Which is cool. Don't take my narcissistic comment the wrong way - everyone who blogs is narcissistic. It's cool because the more attention indie game development can get, particularly successful indie game development, the better. And I don't necessarily think there are really any trade secrets worth hoarding here, so why can't successful indie developers pull aside the curtain a bit more? Indie game development is hard work, besodden with failure and ruin, and almost utterly devoid of accolades. And in that sense, it's not really any different than mainstream game development. It's also risky business, but perhaps one 'secret' is that it might actually be less risky than mainstream game development.
Jeff's been making a steady living doing games for over 15 years. That's a pretty stout achievement, particularly given the nature of the games he does. He makes butt-ugly old-school RPGs only die-hards will love. But the 'trick' is that there are evidently enough die-hards to make the exercise profitable. Predictably and consistently profitable. Having read the two recent posts Jeff made as 'tell-all' confessionals of the financial numbers behind one of his recent games, I wanted to distill some of the key disclosures that were made. Again - these aren't trade secrets. It's common sense stuff for anyone who's not totally drunk on EA and Microsoft's relentless propaganda.
- The Long Tail is a real thing and it works. If you're not beholden to pay back someone else's huge initial capital investment, you can ride the tail to profitability. For the purposes of this discussion, the long tail is the steady, word-of-mouth driven sales sustained well after initial release, in contrast to the 'blockbuster opening weekend' effect that mainstream games tend to rely on to make it into the black, financially. I've referred to this as the 'spike economics' of the game industry, and mainstream developers and publishers alike live and die by it. Indies can't, because it requires huge (i.e. expensive) marketing campaigns, and it needs a steady diet of game releases allowing for the occassional blockbuster to pay for both itself and all the non blockbusters that 'missed'. Note that this model may ultimately prove to be the undoing of mainstream game development as well, but that's the a story for another day.

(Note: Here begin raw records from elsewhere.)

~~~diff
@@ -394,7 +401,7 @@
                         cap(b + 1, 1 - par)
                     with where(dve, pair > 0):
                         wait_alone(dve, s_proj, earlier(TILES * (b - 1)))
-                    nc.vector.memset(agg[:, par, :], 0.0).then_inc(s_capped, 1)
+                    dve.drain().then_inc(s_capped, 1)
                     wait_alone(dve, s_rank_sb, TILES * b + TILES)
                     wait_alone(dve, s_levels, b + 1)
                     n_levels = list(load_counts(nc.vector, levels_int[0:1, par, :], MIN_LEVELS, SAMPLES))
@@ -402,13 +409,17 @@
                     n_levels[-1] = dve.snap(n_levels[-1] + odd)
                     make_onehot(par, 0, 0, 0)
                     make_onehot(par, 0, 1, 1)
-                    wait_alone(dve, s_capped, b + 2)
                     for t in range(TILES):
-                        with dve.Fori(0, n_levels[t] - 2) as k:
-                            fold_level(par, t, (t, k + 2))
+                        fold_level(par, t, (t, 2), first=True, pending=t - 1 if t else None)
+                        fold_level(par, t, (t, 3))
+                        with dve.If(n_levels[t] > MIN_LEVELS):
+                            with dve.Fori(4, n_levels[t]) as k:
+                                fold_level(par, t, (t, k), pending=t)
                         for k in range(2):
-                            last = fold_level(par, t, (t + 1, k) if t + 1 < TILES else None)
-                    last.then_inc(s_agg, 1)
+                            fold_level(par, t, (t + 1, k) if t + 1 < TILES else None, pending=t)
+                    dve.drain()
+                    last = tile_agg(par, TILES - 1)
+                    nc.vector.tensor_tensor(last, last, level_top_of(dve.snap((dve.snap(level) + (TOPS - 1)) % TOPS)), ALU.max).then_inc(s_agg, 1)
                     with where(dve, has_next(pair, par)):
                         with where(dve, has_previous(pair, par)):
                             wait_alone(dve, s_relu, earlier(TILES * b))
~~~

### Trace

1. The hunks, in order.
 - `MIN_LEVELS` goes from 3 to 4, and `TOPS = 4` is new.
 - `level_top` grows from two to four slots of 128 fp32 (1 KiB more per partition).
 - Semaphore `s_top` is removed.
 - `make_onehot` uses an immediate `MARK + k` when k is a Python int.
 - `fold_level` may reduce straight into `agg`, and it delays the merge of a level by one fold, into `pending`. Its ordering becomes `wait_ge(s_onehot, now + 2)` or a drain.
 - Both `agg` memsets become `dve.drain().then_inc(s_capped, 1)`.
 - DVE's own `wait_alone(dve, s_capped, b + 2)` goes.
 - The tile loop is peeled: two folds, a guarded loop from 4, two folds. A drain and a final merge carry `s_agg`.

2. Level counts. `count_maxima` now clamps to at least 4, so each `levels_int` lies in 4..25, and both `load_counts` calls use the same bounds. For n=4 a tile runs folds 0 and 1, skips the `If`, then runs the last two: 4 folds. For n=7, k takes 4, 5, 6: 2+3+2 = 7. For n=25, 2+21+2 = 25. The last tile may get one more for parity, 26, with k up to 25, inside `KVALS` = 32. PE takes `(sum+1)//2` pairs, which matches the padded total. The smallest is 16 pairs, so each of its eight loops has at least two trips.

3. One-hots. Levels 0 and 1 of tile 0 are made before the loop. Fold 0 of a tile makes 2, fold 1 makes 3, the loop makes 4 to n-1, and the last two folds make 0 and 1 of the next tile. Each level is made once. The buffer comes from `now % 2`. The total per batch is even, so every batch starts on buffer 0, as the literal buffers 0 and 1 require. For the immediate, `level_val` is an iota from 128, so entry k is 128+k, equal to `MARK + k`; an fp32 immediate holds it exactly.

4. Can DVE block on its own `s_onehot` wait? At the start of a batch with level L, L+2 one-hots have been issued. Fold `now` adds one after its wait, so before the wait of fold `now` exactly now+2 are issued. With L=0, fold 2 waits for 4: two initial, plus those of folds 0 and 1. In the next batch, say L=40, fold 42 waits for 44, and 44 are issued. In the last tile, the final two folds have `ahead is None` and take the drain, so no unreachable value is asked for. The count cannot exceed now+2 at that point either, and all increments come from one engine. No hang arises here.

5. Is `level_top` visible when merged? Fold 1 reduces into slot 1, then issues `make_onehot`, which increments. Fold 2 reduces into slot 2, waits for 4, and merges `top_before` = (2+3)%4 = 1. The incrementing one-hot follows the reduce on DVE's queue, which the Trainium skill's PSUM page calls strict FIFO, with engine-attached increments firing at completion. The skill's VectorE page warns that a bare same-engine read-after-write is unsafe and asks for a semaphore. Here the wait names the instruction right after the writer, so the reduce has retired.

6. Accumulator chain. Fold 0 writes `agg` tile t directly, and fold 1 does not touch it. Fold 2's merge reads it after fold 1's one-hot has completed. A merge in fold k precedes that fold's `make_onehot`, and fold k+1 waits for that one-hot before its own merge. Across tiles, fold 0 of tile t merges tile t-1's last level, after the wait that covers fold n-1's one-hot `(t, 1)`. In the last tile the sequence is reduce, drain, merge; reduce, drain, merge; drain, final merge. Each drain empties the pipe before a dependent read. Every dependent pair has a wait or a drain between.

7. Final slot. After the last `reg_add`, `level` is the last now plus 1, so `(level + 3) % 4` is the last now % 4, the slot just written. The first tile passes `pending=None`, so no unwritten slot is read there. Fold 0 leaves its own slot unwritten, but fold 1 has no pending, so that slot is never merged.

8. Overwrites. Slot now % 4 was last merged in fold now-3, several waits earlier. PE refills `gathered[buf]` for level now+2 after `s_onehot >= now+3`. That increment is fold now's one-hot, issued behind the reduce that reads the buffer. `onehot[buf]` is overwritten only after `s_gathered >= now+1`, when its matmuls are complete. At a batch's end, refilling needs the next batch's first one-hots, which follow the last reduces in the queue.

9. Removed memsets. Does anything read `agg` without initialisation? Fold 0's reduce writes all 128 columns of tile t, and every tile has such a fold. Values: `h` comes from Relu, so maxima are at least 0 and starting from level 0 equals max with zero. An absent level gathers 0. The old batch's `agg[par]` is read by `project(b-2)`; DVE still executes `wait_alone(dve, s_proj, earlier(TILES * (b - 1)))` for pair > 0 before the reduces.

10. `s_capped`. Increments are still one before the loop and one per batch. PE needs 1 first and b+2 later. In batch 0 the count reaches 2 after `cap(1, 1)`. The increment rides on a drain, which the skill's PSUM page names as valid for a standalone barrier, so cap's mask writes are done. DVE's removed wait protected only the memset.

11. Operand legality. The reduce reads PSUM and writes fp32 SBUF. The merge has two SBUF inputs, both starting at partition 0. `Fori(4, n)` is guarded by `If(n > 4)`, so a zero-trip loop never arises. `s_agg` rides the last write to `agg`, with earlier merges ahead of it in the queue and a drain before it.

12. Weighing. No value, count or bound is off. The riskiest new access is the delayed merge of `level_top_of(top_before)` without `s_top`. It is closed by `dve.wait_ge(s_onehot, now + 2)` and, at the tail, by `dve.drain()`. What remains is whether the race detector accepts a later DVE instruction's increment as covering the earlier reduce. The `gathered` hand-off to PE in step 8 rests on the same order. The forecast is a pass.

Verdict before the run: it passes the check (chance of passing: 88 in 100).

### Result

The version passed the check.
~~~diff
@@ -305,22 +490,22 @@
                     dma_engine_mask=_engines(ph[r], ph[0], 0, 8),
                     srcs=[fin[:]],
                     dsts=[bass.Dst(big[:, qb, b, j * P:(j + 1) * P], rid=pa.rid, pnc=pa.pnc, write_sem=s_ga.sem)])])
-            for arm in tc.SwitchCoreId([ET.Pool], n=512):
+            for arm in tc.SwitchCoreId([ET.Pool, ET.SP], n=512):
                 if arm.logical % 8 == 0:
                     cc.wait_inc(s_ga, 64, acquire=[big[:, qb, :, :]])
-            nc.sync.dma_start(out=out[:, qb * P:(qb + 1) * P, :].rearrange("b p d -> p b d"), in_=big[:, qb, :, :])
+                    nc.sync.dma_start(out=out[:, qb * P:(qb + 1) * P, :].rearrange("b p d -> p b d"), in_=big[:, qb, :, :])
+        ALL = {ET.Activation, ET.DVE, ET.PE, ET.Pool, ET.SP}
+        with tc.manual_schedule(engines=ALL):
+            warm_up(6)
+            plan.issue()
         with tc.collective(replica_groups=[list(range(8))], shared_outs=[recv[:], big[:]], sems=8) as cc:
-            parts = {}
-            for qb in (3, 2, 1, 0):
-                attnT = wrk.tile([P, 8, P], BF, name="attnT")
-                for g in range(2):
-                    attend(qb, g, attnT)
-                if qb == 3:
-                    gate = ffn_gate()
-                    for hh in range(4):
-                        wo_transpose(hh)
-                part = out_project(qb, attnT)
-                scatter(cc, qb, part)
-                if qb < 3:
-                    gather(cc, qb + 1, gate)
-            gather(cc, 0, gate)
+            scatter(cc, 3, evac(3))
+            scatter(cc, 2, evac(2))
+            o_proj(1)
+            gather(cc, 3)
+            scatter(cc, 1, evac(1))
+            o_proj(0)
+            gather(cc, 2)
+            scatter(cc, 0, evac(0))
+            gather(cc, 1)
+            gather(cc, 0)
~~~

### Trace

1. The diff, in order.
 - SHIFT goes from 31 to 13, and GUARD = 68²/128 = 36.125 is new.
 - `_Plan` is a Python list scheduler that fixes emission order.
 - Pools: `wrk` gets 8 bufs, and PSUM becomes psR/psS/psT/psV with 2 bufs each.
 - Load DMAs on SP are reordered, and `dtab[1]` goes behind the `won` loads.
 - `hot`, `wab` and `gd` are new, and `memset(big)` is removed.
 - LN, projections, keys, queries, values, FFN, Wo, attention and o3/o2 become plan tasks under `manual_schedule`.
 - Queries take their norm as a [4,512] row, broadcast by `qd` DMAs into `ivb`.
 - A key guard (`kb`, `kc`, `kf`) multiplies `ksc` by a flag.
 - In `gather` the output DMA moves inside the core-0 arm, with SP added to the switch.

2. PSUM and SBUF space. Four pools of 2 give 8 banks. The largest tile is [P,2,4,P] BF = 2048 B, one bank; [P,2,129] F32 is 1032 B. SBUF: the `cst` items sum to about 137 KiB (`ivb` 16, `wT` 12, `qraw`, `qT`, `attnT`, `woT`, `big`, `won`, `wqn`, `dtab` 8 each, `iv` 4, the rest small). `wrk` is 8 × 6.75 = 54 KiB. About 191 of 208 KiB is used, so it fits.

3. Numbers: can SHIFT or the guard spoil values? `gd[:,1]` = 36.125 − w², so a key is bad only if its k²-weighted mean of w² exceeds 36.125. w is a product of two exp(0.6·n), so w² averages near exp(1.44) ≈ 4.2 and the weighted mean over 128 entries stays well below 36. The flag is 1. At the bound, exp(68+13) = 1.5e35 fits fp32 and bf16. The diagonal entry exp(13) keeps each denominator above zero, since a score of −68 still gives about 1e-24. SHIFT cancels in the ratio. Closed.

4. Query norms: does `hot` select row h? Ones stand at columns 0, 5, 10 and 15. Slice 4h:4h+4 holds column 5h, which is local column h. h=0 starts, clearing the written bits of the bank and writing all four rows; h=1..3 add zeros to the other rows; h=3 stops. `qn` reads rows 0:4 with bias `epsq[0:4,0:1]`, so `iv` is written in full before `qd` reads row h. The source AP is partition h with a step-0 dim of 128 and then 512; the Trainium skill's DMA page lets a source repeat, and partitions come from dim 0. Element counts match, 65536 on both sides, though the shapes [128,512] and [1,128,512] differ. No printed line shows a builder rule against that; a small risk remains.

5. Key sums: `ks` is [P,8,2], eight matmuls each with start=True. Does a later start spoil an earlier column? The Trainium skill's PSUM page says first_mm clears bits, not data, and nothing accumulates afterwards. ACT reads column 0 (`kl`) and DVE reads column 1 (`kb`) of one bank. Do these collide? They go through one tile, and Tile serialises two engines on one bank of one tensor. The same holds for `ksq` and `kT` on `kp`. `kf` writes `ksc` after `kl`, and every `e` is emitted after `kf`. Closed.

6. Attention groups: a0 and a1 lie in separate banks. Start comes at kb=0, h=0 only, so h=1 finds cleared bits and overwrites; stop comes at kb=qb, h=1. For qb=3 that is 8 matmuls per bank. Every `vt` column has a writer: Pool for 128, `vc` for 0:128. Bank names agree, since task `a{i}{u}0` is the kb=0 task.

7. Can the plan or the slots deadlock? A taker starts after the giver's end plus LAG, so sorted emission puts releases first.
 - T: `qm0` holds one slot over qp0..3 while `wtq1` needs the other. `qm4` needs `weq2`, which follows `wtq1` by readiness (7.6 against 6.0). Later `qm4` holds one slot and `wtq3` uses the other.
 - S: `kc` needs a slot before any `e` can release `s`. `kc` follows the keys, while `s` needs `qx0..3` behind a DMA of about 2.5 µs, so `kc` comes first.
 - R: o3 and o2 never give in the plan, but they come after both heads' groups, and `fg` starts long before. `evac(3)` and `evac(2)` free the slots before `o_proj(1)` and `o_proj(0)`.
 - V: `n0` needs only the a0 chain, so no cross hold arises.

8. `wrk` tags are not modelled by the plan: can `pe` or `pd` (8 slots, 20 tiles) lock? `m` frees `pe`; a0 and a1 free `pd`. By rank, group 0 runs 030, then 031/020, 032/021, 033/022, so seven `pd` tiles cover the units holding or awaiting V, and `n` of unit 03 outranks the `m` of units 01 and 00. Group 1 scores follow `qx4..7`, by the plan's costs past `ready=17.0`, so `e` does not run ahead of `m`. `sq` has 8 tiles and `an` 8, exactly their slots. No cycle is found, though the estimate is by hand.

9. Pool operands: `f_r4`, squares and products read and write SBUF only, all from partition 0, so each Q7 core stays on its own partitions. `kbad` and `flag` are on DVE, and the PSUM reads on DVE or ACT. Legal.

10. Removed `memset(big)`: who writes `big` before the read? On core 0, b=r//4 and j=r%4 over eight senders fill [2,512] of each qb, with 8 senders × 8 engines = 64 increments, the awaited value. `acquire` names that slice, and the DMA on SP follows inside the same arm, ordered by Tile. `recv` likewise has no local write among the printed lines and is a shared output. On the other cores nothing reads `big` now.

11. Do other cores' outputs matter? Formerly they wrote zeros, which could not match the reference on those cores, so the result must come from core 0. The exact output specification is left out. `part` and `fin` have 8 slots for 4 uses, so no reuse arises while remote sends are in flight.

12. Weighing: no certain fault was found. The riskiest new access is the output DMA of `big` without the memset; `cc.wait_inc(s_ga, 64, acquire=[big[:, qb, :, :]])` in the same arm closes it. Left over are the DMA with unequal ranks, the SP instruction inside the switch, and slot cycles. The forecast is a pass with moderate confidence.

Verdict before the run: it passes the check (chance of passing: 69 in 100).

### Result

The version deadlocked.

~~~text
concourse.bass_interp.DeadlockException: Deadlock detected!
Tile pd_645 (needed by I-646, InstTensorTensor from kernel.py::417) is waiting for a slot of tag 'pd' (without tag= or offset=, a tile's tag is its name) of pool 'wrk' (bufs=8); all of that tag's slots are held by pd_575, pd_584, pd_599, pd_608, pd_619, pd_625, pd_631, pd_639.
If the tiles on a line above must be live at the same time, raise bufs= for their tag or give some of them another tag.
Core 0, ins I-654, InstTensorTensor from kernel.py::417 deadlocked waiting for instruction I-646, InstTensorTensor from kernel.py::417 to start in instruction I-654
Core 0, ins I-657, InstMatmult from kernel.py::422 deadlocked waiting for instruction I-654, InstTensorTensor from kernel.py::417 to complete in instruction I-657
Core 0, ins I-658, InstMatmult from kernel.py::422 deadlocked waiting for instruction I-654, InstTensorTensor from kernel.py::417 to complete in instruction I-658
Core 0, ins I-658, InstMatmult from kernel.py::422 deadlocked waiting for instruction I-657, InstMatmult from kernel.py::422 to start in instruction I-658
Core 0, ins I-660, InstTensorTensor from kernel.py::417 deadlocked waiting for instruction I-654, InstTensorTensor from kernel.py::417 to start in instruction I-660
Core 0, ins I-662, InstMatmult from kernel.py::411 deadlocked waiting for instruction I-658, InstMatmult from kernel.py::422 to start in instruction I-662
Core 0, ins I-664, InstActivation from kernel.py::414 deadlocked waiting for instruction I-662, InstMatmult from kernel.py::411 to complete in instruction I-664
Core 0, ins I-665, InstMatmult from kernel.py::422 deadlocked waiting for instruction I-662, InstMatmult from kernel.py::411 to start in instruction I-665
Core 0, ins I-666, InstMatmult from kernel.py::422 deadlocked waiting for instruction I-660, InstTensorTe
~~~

- Time is the most valuable thing you have.
- Making multi-platform games is like printing free money. You're already doing the design and implementation work. If you take the right approach from the beginning, it's only a marginal amount of 'extra' work to get one implementation to work on multiple platforms and you've just hugely broadened the size of your potential customer base. Which is critically important when your customer base is niche to begin with. Which brings us to...
- Serve an underserved niche. Mainstream game development is like a whale - it has to eat an ungodly number consumers just to stay alive. For that reason, many particular kinds of gameplay just get shoved aside categorically by the big publishers because the games simply don't exhibit the scale of consumer popularity necessary to offset the increasingly bloated development budgets. And so the world is rife with cliques of gamers whose true desires go unmet by the industry at large. And it is precisely these gamers that will forgive your pitiful little game its glaring deficiencies compared to a AAA mainstream game, if only your game scratches their specific itch when none others will. As Jeff put it: "You have to write something that they can't get easier and cheaper elsewhere." Because if they can they will. You may eventually nurture some consumer loyalty, but you'll have none initially, and never enough to offset the fundamental disadvantages you'll face as an independent. Like any successful organism, you have to discover an unclaimed part of the ecosystem.
- "Big budget games will ALWAYS look better." And "graphics are expensive. Really expensive." Moral of that story - don't even try to match mainstream graphics quality. You'll lose, and you'll just go broke/crazy trying. Your time and budget (which is mostly time) are better spent pursuing the handful of unique things that are going to attract that underserved niche. Good graphics aren't unique, and definitely aren't underserved. Yes, a certain percentage of people will ceaselessly hate on your game for how crappy it looks. Screw 'em. They're not buying your game anyway.